Guselkumab is recommended by NICE as an option for treating plaque psoriasis if:
- the disease is severe, as defined by a total Psoriasis Area and Severity Index (PASI) of 10 or more and a Dermatology Life Quality Index (DLQI) of more than 10, and
- the disease has not responded to other systemic therapies, including ciclosporin, methotrexate and PUVA (psoralen and long-wave ultraviolet A radiation), or these options are contraindicated or not tolerated.
Prescribers should stop guselkumab at 16 weeks if the patient’s response is not adequate. An adequate response is defined as a 75% reduction in the PASI score (PASI 75) or a 50% reduction in the PASI score plus a 5-point reduction in DLQI.
Approval of guselkumab for NHS use was granted on the condition that the drug is provided in agreement with the commercial arrangement.
NICE issued its guidance following a fast track appraisal, which enables quicker access for patients to the most cost-effective new treatments.

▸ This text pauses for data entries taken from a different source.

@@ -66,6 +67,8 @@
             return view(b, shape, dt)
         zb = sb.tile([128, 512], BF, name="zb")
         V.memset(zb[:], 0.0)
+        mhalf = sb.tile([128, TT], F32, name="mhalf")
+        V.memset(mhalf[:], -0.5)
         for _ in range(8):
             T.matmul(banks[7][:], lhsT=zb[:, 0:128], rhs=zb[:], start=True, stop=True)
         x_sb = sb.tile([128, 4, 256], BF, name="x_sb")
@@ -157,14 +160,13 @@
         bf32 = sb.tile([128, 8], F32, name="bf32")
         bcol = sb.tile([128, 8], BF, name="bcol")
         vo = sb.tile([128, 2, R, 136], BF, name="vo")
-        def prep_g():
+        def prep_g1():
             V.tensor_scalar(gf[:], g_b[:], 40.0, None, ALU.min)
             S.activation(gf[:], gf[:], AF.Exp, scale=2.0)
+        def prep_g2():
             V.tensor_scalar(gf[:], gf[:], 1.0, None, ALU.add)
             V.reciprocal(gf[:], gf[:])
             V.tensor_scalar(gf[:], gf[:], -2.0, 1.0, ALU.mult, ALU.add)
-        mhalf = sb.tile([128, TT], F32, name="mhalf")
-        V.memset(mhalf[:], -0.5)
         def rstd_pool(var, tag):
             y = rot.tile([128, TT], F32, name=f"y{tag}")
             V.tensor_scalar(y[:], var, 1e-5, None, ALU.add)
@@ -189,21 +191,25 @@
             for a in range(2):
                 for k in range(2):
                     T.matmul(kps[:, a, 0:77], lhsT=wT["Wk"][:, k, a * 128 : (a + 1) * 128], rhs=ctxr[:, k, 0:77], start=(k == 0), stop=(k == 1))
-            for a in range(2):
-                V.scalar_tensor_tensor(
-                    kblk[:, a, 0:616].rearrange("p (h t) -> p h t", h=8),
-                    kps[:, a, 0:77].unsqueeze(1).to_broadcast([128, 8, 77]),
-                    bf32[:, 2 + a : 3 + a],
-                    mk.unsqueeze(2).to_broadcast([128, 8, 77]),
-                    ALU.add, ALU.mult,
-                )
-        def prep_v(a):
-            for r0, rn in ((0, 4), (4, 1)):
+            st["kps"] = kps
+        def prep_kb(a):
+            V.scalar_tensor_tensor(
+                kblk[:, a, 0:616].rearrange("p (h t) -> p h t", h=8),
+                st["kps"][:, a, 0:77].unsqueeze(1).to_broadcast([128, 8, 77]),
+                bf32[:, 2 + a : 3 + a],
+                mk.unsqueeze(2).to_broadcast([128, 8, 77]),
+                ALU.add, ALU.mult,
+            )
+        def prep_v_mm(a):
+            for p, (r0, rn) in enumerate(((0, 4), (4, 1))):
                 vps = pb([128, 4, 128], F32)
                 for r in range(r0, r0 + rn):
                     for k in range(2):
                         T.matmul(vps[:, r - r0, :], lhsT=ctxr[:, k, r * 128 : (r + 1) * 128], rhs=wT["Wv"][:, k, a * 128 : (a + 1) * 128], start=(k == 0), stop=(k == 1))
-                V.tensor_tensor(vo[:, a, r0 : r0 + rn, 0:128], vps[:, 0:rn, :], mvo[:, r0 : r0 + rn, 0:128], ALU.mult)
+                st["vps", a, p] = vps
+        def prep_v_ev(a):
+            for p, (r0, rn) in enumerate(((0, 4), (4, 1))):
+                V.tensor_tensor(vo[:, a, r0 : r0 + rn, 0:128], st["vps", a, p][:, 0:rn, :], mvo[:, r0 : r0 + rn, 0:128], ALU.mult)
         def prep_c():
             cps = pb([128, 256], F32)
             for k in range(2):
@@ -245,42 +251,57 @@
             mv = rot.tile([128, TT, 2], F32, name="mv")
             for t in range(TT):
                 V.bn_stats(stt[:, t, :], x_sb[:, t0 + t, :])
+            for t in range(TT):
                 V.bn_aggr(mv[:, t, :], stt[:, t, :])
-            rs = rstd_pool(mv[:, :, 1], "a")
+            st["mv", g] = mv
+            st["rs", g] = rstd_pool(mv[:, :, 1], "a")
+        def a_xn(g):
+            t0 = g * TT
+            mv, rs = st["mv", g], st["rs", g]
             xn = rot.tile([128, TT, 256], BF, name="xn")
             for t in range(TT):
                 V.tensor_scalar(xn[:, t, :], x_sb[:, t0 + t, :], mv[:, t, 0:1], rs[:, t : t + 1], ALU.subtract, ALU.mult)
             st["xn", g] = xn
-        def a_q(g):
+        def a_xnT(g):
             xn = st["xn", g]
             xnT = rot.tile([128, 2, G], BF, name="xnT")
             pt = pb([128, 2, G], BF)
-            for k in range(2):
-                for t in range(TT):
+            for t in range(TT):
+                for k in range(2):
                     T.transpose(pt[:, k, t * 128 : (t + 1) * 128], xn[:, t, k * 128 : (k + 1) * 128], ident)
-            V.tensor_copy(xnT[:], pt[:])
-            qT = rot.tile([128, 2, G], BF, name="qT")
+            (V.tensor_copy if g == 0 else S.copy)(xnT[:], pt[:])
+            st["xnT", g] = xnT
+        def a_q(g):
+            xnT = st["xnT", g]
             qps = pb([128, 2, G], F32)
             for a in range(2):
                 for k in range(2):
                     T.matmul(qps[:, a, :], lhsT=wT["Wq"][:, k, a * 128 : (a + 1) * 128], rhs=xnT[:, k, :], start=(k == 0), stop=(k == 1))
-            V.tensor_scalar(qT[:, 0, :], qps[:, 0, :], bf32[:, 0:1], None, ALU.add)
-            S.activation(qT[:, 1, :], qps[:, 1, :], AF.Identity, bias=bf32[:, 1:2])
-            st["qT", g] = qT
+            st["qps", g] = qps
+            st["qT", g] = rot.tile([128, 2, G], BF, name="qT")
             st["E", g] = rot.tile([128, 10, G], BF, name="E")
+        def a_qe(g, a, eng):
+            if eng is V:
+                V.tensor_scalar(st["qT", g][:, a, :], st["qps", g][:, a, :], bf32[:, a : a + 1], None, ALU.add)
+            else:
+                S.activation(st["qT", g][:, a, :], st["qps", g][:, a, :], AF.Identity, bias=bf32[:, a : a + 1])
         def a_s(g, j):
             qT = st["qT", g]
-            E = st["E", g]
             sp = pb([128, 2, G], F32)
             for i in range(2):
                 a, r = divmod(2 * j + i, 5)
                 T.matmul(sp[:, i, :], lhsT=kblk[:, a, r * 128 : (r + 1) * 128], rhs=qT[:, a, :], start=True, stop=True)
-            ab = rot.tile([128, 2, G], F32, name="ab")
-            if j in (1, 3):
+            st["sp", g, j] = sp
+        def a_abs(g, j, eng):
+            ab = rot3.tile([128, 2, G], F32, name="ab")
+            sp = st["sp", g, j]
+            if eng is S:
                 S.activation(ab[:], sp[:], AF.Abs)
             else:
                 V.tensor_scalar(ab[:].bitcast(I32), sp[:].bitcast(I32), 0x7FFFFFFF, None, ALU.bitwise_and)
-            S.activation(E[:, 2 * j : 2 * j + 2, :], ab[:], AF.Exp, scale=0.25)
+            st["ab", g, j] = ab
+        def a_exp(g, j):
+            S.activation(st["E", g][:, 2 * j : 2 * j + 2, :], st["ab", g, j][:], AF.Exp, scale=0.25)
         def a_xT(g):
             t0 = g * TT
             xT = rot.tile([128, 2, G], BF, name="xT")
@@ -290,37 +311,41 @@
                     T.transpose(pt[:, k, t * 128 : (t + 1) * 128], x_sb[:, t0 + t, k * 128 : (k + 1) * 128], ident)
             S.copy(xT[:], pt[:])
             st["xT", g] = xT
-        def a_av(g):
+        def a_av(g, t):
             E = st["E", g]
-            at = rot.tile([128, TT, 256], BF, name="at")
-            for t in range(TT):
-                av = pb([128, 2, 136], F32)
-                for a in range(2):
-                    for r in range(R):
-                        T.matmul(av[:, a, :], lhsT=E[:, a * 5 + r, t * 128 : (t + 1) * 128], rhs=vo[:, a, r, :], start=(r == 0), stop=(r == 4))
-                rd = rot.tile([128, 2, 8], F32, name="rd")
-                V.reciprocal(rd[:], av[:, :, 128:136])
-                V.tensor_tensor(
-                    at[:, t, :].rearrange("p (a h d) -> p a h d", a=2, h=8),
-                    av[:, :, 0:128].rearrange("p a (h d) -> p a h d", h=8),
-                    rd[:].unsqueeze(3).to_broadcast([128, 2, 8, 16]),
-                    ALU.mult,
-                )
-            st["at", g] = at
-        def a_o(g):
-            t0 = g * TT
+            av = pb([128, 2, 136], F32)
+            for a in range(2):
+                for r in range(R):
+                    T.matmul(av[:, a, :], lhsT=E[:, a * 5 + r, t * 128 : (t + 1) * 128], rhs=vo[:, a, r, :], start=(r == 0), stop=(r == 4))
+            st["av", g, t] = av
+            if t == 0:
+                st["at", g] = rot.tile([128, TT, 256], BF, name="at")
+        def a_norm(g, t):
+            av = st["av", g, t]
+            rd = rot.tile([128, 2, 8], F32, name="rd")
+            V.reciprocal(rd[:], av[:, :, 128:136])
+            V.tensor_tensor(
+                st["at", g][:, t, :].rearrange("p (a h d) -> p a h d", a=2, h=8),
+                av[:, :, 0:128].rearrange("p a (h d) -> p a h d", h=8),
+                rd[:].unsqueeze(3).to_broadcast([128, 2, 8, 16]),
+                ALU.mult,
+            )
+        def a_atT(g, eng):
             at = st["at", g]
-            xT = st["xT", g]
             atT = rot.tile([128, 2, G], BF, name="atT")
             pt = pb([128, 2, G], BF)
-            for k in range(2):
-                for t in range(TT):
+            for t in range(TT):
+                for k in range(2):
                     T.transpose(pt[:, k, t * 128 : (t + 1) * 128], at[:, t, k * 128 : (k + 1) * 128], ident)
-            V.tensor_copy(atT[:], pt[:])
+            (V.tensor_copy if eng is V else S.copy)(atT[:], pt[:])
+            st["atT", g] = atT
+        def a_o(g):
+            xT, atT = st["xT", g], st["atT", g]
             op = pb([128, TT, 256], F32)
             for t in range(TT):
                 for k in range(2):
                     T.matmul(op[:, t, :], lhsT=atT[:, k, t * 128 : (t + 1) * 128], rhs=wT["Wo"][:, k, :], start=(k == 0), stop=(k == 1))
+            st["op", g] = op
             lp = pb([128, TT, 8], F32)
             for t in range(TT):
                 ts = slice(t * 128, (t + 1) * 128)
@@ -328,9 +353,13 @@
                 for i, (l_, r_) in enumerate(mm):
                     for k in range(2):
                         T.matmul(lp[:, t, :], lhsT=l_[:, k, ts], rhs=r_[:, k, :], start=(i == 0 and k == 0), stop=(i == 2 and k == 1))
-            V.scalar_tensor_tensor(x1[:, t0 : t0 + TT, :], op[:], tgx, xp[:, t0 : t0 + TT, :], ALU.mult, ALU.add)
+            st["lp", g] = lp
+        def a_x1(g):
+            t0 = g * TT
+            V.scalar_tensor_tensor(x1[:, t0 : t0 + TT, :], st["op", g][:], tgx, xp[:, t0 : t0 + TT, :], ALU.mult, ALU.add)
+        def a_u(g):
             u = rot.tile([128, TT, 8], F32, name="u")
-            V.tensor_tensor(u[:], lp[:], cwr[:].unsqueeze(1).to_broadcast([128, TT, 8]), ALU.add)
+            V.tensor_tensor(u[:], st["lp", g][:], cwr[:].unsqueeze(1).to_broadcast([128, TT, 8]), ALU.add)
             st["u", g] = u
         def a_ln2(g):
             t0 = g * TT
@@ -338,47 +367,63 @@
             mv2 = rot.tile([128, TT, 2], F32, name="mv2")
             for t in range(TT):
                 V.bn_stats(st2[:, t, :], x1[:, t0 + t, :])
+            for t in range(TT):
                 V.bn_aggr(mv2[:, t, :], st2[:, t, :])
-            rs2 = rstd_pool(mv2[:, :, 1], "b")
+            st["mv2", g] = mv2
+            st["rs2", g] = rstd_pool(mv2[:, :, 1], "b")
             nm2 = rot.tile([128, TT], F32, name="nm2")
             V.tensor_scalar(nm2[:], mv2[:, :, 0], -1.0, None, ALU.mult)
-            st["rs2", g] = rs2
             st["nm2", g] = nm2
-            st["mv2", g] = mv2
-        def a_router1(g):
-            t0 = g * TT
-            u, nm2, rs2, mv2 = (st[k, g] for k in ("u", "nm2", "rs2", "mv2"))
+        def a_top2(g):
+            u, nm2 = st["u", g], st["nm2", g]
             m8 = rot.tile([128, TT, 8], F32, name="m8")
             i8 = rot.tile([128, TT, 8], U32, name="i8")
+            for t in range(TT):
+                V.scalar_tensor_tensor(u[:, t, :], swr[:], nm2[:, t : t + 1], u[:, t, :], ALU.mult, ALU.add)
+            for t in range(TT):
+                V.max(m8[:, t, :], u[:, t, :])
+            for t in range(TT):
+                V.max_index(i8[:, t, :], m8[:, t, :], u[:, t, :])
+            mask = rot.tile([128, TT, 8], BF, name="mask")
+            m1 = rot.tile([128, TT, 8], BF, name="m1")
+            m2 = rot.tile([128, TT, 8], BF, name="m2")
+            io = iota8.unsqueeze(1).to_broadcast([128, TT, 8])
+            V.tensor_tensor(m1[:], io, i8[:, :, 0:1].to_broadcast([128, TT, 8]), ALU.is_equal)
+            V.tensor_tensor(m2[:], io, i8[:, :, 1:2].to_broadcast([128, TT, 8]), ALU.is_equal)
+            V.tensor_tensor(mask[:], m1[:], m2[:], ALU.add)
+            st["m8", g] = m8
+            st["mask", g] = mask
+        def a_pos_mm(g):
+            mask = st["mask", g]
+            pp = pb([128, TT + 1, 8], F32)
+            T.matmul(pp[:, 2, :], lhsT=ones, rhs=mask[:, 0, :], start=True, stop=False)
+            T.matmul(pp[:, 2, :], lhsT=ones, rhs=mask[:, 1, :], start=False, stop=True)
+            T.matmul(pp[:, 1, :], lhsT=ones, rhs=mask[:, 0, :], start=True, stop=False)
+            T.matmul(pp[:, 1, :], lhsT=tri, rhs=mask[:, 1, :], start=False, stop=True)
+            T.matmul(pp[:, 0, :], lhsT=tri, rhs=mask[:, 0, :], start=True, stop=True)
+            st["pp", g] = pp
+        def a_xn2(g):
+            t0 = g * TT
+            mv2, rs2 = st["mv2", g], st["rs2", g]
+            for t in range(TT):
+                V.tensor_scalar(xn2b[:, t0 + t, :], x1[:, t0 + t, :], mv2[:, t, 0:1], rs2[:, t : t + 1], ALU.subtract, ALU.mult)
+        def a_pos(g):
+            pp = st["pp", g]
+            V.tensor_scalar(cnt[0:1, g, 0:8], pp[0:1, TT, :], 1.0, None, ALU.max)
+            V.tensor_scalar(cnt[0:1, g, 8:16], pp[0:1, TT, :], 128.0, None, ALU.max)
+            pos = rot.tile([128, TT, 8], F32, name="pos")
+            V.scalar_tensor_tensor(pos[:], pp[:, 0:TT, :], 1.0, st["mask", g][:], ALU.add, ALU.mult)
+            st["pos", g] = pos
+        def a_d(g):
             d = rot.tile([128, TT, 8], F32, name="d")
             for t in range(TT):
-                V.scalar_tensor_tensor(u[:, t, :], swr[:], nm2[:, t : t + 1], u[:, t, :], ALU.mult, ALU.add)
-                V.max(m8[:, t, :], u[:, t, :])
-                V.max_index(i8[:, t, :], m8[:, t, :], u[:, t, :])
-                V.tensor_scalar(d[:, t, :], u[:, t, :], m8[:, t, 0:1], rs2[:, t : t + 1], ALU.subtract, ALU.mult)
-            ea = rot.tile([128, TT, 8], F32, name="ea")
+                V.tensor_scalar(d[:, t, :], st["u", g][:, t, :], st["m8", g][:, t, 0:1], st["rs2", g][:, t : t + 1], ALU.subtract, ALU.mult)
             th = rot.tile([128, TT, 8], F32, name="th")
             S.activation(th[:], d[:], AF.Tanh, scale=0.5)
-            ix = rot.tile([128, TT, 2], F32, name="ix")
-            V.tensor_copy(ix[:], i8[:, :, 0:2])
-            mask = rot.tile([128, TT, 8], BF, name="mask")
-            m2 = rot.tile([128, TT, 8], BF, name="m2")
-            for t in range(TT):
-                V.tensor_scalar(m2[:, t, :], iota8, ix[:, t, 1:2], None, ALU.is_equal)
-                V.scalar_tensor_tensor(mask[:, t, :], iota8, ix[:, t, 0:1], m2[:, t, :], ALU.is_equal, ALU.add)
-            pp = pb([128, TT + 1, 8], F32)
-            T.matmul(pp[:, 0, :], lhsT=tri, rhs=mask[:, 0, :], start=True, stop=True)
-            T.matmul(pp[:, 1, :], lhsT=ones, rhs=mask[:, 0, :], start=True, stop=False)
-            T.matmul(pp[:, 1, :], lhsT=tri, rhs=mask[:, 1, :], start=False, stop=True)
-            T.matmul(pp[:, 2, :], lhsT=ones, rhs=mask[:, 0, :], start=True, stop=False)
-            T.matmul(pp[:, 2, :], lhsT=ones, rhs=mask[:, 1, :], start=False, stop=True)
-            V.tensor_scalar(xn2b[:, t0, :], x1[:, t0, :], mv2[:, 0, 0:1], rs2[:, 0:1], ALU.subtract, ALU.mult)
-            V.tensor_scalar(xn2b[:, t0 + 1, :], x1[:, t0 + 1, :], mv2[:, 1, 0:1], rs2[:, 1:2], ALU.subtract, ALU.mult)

The NHS now has 30 days to make guselkumab available.
Guselkumab is the first biologic to selectively target the regulatory cytokine IL-23, levels of which are elevated in the skin of patients with plaque psoriasis. Based on evidence from clinical trials and indirect comparisons, NICE concluded that guselkumab is more effective than TNF inhibitors (adalimumab, etanercept, and infliximab) and ustekinumab, and its health benefits are likely to be comparable to those of ixekizumab and secukinumab.